文京・関口のコミュニティースペース「我楽田工房」(文京区関口1)が6月10日、地方の地域資源を生かした商品を学生が開発する「地域共創プロジェクト」を始めた。
同社は2014(平成26)年から、文京区を拠点に、全国50以上の地域とさまざまな共創プロジェクトに取り組み、夏祭り「文京思い出横丁」では地域物産コーナーを担当して地方と学生をつないできた。今年からは地域おこし協力隊の伴走支援にも力を入れており、今回の取り組みもその一環で始めた。
今回、北海道むかわ町、香川県三木町の地域おこし協力隊と早稲田大学マーケティング研究会が商品開発で手を組む。同研究会との連携は2年目で、昨年は提案が中心だったが、今回は開発・販売まで担う形でプロジェクトに踏み込む。当日開いたプロジェクトの説明会には早大生と高校生合わせて8人が参加し、香川・北海道ともオンラインで結び、2つの商品を紹介した。

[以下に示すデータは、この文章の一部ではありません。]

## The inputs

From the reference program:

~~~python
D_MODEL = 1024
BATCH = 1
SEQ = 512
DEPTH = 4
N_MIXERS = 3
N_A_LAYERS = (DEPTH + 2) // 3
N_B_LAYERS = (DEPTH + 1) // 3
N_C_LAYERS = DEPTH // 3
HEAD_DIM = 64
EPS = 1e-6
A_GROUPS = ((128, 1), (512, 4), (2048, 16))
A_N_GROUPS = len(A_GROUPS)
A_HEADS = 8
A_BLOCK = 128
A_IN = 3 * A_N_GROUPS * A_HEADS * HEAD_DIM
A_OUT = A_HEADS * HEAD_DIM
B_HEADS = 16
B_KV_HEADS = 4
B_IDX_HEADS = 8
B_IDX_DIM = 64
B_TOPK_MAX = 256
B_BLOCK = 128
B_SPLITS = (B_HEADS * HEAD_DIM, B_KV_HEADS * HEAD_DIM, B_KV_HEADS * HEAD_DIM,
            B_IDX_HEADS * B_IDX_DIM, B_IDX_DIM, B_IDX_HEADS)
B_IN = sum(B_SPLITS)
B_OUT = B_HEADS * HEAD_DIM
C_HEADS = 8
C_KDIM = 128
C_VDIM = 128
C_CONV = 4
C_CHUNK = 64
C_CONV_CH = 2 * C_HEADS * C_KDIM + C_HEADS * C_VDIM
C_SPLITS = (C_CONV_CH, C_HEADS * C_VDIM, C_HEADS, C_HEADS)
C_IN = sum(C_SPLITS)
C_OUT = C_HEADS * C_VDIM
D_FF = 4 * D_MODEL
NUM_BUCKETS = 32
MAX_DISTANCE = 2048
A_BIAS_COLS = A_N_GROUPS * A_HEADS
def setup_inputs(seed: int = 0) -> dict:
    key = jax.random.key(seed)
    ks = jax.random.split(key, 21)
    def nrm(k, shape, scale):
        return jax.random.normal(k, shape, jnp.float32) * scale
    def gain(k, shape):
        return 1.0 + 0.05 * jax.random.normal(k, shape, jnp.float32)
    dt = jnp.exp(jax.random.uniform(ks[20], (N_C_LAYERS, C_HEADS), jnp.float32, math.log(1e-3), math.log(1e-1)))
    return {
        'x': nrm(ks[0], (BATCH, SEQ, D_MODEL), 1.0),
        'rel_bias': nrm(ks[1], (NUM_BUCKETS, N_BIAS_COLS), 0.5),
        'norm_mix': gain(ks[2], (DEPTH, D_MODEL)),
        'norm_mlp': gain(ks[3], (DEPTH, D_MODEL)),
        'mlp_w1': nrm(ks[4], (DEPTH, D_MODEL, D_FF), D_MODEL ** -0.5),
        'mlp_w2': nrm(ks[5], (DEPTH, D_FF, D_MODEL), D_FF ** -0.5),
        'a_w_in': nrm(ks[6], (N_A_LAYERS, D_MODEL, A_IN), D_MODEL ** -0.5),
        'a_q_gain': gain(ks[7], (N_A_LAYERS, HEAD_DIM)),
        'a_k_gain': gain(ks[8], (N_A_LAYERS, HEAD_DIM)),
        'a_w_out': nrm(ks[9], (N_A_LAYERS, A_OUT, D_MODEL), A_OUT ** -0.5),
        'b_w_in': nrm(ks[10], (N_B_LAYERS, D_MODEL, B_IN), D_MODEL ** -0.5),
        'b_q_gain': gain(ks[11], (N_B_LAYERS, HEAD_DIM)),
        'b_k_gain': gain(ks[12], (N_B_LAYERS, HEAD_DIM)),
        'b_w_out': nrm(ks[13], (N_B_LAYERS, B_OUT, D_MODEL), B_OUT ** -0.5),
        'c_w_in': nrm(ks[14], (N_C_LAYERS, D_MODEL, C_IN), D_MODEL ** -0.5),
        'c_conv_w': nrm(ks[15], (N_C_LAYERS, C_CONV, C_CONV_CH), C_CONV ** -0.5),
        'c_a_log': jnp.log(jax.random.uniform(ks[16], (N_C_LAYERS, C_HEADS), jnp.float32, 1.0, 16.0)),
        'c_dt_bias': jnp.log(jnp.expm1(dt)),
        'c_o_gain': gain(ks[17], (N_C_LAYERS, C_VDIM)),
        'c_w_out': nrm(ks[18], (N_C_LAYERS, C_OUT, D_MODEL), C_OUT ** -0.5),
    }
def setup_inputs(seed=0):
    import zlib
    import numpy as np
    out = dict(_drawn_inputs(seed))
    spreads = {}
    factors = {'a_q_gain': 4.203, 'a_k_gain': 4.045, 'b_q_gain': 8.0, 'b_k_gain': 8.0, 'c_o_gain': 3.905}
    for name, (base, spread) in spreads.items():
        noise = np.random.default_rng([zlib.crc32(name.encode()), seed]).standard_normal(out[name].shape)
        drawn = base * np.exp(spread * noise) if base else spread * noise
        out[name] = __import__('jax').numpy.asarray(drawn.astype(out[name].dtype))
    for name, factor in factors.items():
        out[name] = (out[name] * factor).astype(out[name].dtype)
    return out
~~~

一つは三木町産のイチゴ「女峰(にょほう)」を使った商品開発。女峰は1985(昭和60)年ごろに登場し、かつてショートケーキの多くに使われた加工向きの品種。三木町地域おこし協力隊の石山直樹さんは「旬を過ぎた夏にも多くの人に女峰を知ってもらえるよう、冷凍イチゴを使った商品を学生と作りたい」と意気込み、イチゴを生産する「あぐりぼん」(香川県三木町)の小山恵社長は「6月のイチゴを冷凍保存して8月に東京で披露したい。こだわりを持って女峰を守る生産者の存在も知ってもらいたい」と話す。

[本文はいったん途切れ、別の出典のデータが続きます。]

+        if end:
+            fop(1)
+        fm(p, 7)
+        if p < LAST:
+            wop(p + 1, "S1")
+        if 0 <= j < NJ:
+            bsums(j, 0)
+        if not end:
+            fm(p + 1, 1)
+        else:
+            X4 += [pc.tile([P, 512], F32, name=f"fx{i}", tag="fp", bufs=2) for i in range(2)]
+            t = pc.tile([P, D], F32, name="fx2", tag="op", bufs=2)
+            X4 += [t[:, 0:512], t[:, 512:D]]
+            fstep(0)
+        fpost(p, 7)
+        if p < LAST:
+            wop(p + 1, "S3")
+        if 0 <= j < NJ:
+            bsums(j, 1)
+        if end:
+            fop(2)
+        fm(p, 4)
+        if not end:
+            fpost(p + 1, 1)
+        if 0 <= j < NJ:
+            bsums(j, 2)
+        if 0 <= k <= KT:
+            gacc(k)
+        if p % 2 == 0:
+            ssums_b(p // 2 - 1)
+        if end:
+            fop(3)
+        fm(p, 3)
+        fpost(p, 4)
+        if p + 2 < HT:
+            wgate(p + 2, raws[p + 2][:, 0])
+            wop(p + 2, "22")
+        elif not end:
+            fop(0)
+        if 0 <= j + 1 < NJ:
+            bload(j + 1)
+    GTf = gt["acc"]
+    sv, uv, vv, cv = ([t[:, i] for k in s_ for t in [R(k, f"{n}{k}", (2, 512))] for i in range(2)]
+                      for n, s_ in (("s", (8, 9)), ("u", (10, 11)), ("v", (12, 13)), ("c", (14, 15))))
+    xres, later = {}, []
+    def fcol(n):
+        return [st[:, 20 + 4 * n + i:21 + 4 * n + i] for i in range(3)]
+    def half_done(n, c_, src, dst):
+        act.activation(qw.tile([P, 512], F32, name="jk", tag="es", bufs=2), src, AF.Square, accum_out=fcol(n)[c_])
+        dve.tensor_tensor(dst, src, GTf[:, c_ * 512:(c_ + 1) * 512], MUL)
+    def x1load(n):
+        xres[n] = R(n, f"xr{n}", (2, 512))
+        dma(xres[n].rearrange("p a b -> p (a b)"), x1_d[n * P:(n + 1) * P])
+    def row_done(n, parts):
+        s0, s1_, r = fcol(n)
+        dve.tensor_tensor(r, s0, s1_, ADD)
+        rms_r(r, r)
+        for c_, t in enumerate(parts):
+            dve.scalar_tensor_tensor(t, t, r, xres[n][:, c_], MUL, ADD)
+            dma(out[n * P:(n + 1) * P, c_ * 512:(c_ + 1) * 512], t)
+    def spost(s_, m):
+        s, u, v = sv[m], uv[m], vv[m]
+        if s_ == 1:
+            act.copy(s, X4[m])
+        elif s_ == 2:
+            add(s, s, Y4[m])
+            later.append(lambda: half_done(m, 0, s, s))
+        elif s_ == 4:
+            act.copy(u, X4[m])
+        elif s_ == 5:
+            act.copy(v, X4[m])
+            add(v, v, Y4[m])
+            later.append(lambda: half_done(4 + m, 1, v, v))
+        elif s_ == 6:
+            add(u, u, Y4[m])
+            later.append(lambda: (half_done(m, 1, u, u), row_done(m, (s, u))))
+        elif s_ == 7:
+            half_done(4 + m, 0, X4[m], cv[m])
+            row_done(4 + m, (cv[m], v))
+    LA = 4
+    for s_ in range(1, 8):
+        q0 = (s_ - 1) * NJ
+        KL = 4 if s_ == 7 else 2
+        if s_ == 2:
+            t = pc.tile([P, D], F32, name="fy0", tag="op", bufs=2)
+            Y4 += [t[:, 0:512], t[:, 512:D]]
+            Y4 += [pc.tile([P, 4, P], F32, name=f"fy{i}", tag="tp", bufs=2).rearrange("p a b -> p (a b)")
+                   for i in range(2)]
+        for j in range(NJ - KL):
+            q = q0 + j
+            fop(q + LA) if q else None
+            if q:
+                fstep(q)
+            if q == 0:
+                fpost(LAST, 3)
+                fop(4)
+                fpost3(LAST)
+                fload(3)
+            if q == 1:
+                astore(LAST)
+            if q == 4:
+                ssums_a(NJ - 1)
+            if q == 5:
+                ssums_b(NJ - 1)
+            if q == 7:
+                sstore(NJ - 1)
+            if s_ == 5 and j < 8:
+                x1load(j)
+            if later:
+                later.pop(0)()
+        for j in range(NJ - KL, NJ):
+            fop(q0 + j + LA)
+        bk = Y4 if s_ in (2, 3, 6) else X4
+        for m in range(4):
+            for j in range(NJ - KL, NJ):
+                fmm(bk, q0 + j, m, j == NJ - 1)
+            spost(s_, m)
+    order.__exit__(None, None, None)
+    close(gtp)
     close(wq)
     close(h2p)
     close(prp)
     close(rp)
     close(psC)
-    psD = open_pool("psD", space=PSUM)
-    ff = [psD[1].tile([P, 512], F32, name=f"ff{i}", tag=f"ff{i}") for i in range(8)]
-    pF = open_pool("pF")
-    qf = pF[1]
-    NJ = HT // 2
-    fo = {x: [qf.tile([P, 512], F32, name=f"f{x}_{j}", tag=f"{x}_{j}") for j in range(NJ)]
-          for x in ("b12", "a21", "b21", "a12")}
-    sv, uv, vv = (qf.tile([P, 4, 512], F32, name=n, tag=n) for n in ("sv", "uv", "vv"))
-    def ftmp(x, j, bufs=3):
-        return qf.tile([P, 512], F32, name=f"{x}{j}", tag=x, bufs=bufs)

もう一つは、むかわ町の木材を使った「ウッドレジン」の商品開発。木と樹脂を合わせたコースターやピアスなどを作り、町のふるさと納税返礼品化を目指す。7月上旬の申請に向け、今月中に商品アイデアを固める。むかわ町地域おこし協力隊でウッドレジン作家の三上彩加さんは「天然の木を使うため木目は一つとして同じものはなく、形が同じでも唯一無二の作品になる。若い世代にも木のぬくもりの良さを感じてもらえる作品を作り上げたい」と話す。
同研究会でプロジェクトリーダーを務める同大2年の小澤諒さんは「商品企画から開発、販売まで一連の流れを体験できる、学生にとって非常に貴重な機会。単なるサークル活動にとどまらず、地域の皆さんとの交流を通じてまちづくりや地域の活性化に少しでも貢献できれば」と意気込む。昨年の地方創生プロジェクトで培った経験を生かして参加学生へのアドバイスにも取り組む。
早大生は2チームに分かれ、6月中旬に試作を始める。商品は8月23日、小石川の傳通院(でんづういん)で開く「文京思い出横丁」で販売する。